I recently went to a party for the 1st time since lockdown began in March. I've been on a weight loss journey for a few years but most substantial progress had been during the lockdown period. I became less fat, more muscular, and happier with my body, and now I would actually consider myself a fit person, and definitely a healthy one.
Then this party came around. I try to believe that I'm an individual who does their progress for myself and only myself, but deep down I do crave a little bit of acknowledgement. But I would have been fine if I didn't receive any acknowledgement. What really broke me down was that I actually received multiple fat jokes. Comments on my size, stature, weight, all of it.

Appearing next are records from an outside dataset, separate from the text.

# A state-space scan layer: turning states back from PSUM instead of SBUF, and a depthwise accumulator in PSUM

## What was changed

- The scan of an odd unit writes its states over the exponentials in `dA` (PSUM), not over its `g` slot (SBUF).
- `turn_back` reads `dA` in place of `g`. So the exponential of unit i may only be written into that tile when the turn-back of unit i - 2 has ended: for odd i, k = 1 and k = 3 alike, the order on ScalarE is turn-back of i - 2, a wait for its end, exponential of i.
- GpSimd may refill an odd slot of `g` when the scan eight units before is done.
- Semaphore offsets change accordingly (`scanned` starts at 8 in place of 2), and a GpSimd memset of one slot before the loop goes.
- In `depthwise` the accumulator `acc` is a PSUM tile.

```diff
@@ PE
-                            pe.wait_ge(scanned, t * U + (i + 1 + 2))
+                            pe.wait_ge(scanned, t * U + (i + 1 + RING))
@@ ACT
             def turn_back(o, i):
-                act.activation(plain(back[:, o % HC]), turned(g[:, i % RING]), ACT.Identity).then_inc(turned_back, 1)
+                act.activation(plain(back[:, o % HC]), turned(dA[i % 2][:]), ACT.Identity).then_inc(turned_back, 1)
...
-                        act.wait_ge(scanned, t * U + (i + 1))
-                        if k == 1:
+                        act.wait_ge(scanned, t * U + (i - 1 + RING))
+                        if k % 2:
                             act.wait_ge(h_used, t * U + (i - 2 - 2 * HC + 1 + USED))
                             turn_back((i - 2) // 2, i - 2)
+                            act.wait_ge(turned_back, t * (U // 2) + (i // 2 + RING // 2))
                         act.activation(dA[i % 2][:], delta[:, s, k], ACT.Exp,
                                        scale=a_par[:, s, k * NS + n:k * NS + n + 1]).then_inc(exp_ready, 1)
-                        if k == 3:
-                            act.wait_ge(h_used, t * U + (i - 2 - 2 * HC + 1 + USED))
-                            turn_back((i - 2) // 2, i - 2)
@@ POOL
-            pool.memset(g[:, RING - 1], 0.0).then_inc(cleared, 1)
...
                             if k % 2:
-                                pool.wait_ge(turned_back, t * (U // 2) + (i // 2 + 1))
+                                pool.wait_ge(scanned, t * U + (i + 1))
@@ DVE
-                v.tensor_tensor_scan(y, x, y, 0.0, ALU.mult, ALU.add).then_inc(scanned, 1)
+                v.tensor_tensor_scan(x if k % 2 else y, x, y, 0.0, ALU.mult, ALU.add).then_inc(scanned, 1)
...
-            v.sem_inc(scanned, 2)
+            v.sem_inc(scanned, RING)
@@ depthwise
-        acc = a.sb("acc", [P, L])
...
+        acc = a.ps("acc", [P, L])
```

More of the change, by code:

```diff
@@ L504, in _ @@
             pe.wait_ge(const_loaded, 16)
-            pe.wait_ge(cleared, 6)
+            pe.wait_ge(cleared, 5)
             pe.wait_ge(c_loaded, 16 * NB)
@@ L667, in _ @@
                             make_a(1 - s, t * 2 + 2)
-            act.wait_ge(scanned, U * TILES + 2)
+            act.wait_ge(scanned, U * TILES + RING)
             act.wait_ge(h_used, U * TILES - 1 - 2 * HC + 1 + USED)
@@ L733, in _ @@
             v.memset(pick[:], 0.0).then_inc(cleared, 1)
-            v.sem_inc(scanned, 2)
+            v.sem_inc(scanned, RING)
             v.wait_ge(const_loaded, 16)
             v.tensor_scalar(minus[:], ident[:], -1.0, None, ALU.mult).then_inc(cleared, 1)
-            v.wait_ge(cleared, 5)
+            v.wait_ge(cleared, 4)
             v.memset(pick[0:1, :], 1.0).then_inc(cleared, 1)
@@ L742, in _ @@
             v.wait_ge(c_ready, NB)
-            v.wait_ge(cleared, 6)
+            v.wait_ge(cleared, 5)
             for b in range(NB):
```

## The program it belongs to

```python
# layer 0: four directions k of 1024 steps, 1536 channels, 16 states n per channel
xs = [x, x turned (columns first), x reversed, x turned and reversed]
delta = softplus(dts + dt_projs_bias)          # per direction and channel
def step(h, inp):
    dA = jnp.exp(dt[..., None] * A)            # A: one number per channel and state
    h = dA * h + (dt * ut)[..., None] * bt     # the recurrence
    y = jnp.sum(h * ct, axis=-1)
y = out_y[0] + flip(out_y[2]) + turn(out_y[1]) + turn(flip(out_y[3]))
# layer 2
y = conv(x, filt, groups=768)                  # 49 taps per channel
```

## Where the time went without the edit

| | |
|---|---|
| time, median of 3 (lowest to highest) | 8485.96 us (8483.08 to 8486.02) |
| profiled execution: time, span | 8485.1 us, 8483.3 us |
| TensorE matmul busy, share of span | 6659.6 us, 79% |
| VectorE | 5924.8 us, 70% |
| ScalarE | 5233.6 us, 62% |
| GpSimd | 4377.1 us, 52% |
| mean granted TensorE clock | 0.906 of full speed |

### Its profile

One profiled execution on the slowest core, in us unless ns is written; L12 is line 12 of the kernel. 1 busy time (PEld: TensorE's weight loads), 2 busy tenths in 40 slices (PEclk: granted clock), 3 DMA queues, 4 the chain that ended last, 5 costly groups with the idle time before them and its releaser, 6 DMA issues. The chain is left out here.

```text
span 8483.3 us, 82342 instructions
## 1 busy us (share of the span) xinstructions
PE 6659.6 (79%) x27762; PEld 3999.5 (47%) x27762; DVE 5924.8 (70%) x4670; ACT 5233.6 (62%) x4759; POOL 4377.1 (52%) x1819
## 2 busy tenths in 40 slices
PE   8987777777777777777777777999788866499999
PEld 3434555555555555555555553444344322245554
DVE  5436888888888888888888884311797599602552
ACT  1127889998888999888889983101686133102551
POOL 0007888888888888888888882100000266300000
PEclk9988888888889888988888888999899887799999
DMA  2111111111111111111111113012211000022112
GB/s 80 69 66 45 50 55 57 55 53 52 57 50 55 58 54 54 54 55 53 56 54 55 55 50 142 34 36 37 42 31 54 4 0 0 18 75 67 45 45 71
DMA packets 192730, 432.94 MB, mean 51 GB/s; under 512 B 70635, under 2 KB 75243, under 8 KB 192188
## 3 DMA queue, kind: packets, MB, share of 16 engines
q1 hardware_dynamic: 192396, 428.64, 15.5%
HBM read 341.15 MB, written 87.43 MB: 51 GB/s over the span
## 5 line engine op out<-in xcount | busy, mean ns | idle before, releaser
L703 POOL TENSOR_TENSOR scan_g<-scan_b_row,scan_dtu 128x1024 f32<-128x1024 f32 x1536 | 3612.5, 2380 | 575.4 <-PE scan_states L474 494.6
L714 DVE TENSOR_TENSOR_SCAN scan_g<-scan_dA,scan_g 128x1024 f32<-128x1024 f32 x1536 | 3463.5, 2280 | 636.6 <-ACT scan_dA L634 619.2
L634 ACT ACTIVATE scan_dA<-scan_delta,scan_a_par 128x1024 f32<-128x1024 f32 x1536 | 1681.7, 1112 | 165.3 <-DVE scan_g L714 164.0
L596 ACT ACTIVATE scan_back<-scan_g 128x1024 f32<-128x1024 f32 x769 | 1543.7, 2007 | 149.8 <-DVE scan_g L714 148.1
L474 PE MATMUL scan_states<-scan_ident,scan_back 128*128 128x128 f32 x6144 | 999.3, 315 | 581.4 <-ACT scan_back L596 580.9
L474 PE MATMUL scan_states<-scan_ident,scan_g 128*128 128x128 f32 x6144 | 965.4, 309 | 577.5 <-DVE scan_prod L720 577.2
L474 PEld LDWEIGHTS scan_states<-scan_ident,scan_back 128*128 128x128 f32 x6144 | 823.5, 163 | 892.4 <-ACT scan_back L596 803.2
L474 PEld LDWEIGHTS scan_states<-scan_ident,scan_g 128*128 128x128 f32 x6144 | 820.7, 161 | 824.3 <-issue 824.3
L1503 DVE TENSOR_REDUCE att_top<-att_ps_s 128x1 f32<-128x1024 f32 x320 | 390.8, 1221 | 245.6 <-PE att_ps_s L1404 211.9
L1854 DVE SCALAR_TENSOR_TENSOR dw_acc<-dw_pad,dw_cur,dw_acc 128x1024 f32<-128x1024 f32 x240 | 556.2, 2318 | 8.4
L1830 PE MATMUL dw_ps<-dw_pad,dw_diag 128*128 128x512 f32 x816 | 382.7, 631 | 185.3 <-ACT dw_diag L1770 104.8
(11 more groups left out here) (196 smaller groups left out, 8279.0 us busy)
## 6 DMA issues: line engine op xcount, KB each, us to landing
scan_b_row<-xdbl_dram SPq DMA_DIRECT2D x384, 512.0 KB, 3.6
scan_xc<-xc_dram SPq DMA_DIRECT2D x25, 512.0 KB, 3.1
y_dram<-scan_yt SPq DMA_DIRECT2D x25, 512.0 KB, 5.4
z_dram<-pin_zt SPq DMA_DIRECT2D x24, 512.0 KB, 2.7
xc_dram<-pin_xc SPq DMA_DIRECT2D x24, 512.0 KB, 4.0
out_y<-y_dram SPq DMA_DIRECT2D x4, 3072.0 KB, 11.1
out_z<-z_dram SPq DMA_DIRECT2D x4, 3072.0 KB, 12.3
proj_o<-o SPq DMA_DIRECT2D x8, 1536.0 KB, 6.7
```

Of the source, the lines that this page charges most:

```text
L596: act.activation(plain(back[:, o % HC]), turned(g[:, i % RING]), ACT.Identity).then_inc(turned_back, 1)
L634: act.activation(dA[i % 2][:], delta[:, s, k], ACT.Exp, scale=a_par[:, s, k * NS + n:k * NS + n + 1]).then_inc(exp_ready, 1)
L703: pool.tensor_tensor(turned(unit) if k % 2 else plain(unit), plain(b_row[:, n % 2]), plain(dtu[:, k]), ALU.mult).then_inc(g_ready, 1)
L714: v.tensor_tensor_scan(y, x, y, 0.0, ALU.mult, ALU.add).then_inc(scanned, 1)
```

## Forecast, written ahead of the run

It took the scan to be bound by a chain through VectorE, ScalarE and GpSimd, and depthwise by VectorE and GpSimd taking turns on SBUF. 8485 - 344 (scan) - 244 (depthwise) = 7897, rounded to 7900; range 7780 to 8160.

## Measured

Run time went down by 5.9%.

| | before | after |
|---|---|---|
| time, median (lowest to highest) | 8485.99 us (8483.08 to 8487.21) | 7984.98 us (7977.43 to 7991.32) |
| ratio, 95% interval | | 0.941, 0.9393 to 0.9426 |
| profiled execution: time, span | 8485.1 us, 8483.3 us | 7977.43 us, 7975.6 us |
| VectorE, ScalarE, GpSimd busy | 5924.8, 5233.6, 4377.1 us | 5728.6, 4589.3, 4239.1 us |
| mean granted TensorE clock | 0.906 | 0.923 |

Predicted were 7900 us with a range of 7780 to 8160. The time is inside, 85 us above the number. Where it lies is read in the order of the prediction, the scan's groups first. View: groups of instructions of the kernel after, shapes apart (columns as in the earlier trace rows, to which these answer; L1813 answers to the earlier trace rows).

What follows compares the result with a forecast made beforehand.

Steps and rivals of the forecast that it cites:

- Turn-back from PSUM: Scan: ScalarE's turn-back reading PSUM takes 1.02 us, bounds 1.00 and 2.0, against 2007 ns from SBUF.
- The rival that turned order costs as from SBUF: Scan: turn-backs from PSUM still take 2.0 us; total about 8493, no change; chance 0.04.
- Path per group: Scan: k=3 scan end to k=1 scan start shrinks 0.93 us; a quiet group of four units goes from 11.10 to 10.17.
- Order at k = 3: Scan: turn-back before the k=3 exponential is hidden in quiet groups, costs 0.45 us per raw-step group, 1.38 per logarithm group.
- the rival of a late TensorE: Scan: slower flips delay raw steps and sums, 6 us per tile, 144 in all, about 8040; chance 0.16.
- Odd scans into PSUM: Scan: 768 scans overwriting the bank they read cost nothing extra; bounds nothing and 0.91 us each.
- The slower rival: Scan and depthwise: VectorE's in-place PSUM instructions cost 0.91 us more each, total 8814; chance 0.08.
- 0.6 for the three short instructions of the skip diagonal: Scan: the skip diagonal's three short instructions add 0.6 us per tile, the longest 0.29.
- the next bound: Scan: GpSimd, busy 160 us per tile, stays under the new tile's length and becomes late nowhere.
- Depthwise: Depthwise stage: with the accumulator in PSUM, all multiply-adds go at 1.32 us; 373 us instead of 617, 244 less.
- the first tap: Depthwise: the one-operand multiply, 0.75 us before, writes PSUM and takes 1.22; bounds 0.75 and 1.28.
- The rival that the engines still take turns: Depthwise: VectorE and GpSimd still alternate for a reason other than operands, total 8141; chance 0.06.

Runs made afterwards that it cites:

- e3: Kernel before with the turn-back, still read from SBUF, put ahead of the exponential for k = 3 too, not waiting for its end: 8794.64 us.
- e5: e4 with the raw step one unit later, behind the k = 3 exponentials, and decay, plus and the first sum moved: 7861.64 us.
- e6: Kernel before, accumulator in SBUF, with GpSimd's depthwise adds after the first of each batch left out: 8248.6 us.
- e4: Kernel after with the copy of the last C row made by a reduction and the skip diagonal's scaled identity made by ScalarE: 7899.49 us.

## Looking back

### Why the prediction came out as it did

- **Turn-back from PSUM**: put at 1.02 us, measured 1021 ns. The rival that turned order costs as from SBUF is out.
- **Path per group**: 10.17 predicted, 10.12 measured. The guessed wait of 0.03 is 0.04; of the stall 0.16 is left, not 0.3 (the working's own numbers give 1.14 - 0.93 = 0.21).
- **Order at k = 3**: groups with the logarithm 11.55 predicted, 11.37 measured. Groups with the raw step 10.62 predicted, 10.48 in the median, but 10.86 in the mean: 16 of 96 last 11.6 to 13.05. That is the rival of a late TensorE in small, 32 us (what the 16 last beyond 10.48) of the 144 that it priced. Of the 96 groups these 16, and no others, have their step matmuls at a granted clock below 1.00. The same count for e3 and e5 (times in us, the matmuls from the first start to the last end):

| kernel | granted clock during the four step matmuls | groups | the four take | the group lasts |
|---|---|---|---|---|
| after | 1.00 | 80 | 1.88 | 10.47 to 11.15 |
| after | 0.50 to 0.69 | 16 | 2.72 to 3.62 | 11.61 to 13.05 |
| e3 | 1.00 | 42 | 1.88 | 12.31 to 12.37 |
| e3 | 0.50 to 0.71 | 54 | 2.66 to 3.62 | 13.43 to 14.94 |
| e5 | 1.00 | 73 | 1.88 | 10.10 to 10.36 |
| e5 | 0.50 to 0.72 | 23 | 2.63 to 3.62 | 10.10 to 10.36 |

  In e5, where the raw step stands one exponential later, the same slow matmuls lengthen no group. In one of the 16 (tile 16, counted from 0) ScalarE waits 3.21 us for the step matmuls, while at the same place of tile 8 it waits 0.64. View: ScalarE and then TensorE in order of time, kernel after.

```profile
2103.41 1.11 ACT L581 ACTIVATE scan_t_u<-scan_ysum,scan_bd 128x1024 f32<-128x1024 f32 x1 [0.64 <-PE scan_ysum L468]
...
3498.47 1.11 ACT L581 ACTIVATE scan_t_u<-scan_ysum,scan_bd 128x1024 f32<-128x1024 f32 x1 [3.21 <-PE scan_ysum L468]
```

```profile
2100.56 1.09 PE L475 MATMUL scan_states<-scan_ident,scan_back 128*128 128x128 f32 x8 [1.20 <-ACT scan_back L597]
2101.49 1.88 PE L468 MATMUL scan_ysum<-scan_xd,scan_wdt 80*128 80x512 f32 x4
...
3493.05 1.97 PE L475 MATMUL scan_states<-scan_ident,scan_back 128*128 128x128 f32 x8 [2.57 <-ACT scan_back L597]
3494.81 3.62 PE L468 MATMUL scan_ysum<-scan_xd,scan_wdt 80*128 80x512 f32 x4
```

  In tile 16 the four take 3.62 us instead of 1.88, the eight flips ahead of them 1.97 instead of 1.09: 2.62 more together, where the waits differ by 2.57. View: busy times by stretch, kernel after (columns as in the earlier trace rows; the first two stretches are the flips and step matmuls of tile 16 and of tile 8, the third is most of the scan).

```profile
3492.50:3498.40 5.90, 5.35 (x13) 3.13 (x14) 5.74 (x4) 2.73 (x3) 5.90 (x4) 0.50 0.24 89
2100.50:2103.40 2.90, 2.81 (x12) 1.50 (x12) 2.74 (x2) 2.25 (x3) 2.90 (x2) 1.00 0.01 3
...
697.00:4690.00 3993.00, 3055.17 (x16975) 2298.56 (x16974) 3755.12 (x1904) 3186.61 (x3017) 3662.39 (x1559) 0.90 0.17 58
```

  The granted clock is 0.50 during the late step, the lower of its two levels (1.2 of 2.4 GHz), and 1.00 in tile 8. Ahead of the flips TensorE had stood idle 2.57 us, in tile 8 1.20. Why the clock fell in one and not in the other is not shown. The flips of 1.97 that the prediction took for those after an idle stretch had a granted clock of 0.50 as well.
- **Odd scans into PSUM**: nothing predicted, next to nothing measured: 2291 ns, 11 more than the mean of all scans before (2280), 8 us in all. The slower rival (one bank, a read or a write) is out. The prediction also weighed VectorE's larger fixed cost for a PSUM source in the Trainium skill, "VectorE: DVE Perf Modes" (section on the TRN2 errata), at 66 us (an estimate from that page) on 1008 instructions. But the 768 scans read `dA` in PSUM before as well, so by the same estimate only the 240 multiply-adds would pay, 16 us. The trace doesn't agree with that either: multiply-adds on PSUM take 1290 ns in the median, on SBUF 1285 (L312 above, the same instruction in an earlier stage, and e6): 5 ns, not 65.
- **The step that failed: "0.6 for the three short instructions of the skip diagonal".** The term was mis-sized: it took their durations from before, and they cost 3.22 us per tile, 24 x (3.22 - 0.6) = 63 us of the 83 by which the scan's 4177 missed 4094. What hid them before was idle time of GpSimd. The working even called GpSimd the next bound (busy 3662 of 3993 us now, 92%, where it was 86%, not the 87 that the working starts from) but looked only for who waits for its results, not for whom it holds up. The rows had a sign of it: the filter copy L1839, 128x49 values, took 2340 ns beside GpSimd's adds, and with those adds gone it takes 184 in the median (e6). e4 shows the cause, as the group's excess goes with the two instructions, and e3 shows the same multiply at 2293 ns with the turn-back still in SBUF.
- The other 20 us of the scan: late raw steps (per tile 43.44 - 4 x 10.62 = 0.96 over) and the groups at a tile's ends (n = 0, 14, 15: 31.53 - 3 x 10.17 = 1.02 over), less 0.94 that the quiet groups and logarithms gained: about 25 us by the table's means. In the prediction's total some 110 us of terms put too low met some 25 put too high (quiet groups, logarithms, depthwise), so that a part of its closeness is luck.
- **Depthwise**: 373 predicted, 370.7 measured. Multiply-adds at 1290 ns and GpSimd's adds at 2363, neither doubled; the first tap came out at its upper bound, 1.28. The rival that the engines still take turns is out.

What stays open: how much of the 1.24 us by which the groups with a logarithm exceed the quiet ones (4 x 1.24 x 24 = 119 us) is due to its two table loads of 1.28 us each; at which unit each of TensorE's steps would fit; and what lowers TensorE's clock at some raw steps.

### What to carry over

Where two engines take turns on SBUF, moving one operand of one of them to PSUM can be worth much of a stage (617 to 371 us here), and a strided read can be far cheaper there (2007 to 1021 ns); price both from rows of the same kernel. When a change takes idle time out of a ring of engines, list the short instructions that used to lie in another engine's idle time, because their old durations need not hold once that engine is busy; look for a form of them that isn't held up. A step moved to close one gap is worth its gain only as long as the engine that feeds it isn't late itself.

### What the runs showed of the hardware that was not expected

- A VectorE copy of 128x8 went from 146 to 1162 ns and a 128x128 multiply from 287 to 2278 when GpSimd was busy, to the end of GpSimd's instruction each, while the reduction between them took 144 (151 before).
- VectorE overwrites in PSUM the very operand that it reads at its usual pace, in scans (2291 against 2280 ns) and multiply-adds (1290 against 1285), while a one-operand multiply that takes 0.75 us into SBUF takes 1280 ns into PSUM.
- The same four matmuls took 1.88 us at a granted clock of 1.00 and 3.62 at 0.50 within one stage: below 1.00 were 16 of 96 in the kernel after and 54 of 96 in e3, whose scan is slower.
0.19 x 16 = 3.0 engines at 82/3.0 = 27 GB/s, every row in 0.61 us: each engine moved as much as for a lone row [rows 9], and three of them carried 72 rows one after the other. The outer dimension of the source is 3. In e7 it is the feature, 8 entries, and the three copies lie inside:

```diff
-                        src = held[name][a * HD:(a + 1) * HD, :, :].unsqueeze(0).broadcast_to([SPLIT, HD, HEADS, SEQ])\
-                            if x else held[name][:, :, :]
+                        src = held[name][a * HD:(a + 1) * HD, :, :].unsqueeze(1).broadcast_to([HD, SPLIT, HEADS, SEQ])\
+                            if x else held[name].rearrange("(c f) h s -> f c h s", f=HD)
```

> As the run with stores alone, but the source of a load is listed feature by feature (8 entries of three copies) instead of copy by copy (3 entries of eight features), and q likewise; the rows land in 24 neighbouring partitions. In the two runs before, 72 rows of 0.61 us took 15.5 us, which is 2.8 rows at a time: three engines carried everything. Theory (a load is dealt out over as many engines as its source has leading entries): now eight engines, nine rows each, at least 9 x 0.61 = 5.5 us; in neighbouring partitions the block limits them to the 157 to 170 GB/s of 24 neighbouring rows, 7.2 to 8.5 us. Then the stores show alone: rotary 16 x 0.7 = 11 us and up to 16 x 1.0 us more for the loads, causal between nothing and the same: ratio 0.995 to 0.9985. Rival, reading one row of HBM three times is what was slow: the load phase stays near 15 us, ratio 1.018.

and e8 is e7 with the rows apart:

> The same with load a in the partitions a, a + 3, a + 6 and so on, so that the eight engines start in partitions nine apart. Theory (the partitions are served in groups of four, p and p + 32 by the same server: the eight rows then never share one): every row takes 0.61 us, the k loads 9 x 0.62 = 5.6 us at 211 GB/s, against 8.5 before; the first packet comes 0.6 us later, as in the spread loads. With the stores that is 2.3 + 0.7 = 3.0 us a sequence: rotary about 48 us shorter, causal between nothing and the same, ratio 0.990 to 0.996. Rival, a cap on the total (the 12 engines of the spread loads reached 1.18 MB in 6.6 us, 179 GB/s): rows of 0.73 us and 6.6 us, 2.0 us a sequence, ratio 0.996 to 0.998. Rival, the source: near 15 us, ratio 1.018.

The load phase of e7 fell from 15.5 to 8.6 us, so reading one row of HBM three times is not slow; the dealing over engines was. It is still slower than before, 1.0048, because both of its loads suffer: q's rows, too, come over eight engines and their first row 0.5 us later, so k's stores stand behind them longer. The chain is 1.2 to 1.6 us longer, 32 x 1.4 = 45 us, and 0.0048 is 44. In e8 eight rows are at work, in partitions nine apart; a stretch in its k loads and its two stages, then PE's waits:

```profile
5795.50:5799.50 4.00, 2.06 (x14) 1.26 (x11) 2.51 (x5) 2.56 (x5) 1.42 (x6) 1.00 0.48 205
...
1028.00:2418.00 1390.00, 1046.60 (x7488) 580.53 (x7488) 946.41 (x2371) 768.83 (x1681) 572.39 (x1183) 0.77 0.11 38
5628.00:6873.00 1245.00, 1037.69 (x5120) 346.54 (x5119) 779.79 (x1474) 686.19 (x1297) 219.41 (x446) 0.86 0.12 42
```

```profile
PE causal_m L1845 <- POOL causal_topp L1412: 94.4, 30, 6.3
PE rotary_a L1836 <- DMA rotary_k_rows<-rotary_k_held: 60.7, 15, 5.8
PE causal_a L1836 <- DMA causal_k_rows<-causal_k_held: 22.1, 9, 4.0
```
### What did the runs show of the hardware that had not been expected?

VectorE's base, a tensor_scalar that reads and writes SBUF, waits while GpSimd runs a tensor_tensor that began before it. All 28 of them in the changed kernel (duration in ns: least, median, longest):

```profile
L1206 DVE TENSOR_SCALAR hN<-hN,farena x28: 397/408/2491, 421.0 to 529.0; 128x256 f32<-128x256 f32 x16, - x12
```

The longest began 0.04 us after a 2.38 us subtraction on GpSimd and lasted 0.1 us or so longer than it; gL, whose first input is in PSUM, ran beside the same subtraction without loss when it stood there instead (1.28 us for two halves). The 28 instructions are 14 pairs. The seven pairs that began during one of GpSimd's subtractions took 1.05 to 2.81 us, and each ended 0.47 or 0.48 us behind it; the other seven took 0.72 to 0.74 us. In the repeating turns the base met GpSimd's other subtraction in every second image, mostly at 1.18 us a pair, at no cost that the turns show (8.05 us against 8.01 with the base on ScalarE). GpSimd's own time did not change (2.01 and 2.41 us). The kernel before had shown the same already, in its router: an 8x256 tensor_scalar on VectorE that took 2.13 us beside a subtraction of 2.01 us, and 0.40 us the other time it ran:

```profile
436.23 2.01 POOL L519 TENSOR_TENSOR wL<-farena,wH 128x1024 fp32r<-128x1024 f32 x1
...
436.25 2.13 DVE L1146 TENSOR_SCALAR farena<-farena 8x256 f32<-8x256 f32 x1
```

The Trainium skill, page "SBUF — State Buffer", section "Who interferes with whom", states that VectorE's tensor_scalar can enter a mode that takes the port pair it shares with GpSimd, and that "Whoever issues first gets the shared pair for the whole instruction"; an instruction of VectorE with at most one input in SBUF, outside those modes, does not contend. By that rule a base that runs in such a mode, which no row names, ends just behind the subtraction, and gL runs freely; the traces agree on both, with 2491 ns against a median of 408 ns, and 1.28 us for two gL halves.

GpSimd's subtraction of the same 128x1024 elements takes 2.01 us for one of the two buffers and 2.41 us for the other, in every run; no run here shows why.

Accompany this with my history of being a loner with very few friends and you end up with me having a breakdown, crying myself to sleep and starving myself into a 3000 calorie deficit out of pure sadness. I'm normally a confident person but this made me feel like all my progress is for nothing. It's caused a resurgence in depression and anxiety with me taking a day off of working out even though I normally would have gone. It hurt me more than any other feeling could.
My message with this post is simple; please encourage kindness. Love each other. We're all fighting our own fight and it's already hard as is. So please, if you know anyone who's undergone a weight loss journey, give them a hug and tell them you're proud. Give them a friend. They need it more than you could possibly imagine.
Stay strong kings and queens. Stay hard.